Open guy-new opened 5 years ago
When I have time, I will support this feature.
Great, thanks.. Others have also tried to do this, however their SNMP containers are very big. 800Mb+.. I believe that this should really be micro sized..in the order of 10Mb.
How about Docker Alpine image + net-snmp ? That should be under 10MBs
Yes I was thinking the same, Alpine should make this very small. Would it be possible to take configuration from cloud-config as well? it would be helpful at the least to specify the IP address of the SNMP polling server and access string. I guess you might be able to include the snmpd.conf into the cloud-config file
@guy-menlo You can try this way:
#cloud-config
write_files:
- path: /etc/rc.local
permissions: "0755"
owner: root
content: |
#!/bin/bash
container_name=snmpd
docker ps -a --format "{{.Names}}" | grep -w $container_name
if [[ $? != 0 ]]; then
docker run -d -v /proc:/host_proc \
--privileged \
--read-only \
-p 161:161/udp \
--name $container_name \
really/snmpd
else
docker start $container_name
fi
I spent a little time this weekend playing with really/snmpd which is close to what I wanted. I ended up cloning. I was then able to include my own snmpd.conf file. I also removed "Python2" after building is complete.. This brought it down to 35Mb in size.

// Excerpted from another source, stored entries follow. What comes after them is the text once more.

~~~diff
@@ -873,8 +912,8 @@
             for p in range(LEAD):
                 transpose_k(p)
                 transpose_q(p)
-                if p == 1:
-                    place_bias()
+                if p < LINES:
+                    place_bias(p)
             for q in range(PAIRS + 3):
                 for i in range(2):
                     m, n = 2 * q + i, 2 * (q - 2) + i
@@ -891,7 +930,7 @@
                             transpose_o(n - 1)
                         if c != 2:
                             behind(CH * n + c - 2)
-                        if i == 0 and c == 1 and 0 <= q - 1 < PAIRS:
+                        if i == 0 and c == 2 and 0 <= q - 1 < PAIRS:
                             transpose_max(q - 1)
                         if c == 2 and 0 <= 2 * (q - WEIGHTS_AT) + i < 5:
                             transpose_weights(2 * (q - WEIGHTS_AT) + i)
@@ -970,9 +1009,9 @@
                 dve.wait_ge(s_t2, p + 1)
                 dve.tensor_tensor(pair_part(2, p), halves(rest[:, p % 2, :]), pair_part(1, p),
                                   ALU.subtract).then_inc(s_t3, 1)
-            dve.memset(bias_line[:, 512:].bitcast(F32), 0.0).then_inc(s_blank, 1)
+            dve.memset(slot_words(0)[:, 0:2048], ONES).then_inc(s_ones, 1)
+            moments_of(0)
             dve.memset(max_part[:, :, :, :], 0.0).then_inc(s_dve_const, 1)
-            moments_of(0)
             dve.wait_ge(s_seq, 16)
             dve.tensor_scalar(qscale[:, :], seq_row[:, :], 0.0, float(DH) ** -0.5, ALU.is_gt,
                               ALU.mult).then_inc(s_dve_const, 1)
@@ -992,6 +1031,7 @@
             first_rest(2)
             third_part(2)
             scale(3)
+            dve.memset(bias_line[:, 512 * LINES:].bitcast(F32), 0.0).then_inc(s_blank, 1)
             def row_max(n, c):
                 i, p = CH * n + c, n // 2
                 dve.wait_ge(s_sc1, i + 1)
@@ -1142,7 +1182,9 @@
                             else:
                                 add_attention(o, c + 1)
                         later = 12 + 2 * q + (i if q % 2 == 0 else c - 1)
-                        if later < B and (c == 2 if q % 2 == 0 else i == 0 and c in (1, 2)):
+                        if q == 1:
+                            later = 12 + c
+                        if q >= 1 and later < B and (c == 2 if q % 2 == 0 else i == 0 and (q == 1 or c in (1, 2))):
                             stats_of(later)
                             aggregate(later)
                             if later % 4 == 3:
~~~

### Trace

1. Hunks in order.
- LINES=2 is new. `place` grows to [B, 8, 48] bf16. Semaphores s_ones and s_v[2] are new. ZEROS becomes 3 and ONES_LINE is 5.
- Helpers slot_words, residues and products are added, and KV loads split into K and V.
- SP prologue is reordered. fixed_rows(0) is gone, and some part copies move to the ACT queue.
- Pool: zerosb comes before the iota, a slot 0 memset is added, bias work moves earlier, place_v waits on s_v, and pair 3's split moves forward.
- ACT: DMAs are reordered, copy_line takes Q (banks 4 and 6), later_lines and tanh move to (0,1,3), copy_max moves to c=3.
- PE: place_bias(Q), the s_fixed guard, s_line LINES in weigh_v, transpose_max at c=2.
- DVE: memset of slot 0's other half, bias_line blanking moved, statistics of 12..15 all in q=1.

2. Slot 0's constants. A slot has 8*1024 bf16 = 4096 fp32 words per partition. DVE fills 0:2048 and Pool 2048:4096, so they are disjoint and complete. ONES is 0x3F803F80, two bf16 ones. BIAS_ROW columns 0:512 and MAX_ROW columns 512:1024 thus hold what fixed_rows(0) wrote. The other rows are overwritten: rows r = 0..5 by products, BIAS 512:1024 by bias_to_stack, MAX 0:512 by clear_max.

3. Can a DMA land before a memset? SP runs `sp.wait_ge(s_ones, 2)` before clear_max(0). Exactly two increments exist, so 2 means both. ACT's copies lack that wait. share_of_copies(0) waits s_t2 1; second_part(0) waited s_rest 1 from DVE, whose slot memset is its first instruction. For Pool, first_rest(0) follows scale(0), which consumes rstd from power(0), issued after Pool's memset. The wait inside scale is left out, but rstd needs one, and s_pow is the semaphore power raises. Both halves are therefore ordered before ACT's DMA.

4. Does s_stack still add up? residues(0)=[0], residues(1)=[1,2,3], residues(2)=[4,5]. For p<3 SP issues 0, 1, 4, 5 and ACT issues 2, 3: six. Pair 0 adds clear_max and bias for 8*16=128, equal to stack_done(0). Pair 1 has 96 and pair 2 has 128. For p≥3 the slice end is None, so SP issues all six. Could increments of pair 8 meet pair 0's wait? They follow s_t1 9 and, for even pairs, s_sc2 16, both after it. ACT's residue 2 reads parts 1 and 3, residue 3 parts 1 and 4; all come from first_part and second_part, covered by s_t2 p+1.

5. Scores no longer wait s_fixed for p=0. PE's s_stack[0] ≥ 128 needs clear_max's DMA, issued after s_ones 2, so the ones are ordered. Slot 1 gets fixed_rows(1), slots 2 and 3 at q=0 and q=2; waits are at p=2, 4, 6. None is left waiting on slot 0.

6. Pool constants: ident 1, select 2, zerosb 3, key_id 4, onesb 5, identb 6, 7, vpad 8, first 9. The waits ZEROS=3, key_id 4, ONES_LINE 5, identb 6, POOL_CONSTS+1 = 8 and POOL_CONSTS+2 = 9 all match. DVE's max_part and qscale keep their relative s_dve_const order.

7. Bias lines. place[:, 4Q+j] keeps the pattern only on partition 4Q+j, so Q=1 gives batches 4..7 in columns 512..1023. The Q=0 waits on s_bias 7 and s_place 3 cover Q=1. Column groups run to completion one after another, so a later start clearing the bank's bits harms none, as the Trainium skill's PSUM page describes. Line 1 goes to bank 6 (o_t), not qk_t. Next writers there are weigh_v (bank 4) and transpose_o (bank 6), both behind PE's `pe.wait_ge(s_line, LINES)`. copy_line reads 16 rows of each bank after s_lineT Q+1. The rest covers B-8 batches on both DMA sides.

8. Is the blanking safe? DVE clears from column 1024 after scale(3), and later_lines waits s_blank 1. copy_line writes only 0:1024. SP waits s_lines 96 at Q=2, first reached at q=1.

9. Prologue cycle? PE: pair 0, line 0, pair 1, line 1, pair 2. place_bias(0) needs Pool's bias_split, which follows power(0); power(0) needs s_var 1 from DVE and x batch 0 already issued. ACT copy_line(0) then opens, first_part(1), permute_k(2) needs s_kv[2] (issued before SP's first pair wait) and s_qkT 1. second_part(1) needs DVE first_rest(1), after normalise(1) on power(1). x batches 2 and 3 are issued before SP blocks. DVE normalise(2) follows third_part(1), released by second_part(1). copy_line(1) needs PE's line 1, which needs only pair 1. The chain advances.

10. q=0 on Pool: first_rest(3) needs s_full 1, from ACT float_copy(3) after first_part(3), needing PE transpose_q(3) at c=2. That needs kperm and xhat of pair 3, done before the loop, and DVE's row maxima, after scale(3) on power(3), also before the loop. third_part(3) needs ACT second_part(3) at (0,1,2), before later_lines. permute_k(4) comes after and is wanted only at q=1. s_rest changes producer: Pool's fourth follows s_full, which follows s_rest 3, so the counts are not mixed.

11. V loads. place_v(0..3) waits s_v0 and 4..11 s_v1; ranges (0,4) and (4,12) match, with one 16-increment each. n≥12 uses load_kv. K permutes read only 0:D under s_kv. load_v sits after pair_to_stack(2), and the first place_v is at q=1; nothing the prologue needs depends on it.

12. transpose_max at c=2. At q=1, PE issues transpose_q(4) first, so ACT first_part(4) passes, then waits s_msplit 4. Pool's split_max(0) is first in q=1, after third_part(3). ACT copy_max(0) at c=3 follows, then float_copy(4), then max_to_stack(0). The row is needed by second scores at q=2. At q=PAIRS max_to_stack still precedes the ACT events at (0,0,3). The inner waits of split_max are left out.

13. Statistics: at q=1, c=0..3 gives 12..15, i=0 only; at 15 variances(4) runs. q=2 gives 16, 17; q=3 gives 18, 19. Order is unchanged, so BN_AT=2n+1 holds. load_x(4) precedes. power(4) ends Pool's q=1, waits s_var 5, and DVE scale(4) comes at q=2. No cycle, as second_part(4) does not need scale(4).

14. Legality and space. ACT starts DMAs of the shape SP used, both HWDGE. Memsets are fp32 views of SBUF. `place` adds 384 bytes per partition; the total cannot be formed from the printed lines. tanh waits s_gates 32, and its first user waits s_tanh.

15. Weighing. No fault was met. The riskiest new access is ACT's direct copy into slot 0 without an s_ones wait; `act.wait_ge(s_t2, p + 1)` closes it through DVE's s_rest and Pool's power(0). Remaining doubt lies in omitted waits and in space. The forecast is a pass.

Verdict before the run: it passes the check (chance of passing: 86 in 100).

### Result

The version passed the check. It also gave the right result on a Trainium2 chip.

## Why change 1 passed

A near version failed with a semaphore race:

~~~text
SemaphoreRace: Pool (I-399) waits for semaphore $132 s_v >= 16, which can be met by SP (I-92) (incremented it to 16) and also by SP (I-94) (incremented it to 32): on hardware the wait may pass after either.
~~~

I finally added the following lines to my cloud-config.yml file to have the service install and start:
services:
snmpd:
labels:
io.rancher.os.scope: "system"
io.rancher.os.after: "network"
io.rancher.os.detach: "true"
image: gitlab.local:5005/snmpd
name: snmpd
restart: always
privileged: true
network_mode: "host"
ready-only: true
pid: host
ipc: host
net: host
uts: host
ports:
- "161:161/udp"
nevertheless I would prefer to get that stuff directly from the host to see how that box is doing.
RancherOS Version: (ros os version)
rancher/os:v1.5.1 local latest running
Where are you running RancherOS? (docker-machine, AWS, GCE, baremetal, etc.)
Proxmox VM image booting via iPXE
RancherOS needs to have SNMPD service built in, deploying in an enterprise world it's necessary to monitor and manage the underlaying systems. The defacto standard way to do this is via SNMP.